## ACTIVITY
Find every line in the records below that contains "aggregate", and copy it.

## RECORDS FOR THIS TASK
════════

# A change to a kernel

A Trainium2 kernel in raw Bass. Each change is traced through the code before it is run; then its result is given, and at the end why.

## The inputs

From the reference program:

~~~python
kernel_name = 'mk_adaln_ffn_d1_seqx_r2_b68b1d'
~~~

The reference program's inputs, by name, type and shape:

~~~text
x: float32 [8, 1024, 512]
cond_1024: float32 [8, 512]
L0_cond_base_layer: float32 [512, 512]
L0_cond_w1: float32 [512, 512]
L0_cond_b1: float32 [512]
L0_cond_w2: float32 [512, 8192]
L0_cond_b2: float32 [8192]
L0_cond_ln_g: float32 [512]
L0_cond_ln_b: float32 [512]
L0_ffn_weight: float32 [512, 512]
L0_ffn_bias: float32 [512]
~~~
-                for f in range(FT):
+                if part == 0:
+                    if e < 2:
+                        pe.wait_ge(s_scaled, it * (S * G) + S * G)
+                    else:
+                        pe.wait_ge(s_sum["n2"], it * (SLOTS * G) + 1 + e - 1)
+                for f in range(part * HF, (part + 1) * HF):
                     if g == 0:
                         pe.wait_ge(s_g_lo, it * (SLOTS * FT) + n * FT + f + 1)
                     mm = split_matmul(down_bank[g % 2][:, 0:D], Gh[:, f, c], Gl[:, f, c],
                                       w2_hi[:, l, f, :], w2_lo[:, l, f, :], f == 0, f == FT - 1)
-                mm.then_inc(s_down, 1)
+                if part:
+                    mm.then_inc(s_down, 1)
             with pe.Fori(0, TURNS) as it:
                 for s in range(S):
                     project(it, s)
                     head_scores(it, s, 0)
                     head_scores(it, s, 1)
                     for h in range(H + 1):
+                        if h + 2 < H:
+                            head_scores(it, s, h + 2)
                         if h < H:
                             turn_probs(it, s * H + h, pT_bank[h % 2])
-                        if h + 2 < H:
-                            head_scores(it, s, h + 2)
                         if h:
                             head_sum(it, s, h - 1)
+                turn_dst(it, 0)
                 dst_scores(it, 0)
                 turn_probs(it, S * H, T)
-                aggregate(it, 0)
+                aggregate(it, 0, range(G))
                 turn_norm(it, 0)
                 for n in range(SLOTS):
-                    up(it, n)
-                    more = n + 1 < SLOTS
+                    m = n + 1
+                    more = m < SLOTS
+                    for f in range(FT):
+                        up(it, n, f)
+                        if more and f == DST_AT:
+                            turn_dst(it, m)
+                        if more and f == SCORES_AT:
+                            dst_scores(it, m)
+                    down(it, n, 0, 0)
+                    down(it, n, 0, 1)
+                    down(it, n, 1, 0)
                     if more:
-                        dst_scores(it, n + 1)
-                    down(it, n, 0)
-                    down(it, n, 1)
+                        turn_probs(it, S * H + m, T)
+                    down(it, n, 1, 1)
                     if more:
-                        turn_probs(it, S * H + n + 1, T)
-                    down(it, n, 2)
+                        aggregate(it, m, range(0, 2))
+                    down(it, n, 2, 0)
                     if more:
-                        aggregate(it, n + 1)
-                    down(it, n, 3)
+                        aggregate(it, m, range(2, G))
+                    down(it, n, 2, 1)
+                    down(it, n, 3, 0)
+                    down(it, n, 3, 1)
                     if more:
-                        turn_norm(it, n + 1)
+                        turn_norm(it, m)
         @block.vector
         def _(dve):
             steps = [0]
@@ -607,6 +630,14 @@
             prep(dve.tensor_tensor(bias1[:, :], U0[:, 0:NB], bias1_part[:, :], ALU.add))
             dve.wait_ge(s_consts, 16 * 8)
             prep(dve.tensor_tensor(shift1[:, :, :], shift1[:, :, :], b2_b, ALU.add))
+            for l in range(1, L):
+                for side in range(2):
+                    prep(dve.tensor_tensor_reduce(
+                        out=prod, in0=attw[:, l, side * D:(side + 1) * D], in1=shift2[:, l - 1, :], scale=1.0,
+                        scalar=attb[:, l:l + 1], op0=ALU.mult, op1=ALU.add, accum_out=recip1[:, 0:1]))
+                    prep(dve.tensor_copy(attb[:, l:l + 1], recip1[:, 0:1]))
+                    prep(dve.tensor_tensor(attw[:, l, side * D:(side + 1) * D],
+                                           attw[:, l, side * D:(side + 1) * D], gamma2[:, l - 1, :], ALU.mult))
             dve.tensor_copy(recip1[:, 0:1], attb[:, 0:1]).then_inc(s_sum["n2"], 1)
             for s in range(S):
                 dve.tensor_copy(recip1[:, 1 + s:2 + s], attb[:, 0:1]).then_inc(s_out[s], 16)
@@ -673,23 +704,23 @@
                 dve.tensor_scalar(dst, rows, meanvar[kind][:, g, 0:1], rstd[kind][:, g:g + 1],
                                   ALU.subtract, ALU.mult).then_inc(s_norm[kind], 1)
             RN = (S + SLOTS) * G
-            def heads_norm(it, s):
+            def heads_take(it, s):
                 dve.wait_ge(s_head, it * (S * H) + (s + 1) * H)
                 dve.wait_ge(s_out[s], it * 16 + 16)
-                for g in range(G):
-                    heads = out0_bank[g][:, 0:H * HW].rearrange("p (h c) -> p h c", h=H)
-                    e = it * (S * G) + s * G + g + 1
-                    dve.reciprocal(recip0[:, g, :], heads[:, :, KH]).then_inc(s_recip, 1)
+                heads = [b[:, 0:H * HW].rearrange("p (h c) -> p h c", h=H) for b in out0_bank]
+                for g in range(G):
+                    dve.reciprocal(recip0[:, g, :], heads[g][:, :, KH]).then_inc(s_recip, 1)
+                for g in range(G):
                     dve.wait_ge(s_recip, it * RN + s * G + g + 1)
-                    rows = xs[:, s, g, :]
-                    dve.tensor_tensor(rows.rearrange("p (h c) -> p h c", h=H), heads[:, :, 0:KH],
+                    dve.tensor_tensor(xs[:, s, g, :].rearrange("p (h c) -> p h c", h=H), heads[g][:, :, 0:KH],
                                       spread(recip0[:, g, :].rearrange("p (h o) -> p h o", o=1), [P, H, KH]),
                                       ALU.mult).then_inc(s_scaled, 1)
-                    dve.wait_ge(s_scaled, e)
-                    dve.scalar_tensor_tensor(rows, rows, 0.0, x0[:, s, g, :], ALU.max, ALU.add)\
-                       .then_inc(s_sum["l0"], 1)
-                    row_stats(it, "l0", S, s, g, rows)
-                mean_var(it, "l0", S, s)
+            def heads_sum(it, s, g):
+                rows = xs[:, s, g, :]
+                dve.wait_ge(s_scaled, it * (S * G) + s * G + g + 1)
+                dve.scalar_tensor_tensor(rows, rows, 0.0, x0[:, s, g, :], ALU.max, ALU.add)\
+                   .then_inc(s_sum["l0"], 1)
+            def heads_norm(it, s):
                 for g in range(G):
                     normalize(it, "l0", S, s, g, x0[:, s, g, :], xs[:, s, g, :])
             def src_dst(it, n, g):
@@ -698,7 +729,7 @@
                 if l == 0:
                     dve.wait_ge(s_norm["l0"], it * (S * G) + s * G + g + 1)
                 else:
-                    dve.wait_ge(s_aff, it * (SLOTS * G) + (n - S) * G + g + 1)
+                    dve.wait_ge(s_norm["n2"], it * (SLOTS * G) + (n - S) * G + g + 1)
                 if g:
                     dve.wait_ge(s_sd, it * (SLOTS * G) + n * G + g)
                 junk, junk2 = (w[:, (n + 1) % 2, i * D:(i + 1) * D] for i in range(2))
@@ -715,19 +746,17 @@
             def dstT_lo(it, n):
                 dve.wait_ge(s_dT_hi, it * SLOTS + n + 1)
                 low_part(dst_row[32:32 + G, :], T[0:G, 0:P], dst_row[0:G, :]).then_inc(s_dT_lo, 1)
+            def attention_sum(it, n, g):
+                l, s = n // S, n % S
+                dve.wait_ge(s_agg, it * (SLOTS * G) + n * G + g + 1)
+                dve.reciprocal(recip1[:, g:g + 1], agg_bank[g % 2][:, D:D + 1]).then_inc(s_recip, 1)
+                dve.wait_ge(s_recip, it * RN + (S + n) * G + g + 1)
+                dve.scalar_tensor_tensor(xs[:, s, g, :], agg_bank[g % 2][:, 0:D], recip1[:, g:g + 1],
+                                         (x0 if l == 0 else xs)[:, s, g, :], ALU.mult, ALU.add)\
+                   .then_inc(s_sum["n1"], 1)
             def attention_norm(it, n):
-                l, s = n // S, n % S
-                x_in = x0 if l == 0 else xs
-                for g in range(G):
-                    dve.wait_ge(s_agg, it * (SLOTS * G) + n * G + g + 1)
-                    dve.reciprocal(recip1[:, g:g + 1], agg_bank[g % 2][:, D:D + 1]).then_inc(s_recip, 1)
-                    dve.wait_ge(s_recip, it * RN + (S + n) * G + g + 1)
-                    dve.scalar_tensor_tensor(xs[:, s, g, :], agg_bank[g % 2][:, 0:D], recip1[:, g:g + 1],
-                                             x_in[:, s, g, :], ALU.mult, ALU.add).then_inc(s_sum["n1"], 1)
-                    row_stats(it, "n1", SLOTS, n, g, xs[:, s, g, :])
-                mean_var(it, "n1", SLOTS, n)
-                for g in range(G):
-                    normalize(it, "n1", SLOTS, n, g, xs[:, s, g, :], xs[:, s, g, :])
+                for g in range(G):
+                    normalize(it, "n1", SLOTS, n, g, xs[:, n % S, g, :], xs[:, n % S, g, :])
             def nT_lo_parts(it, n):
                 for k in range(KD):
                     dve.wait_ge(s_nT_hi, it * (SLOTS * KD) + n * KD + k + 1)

════════

## OUTPUT FOR THIS EXERCISE
-                aggregate(it, 0)
+                aggregate(it, 0, range(G))
+                        aggregate(it, m, range(0, 2))
-                        aggregate(it, n + 1)
+                        aggregate(it, m, range(2, G))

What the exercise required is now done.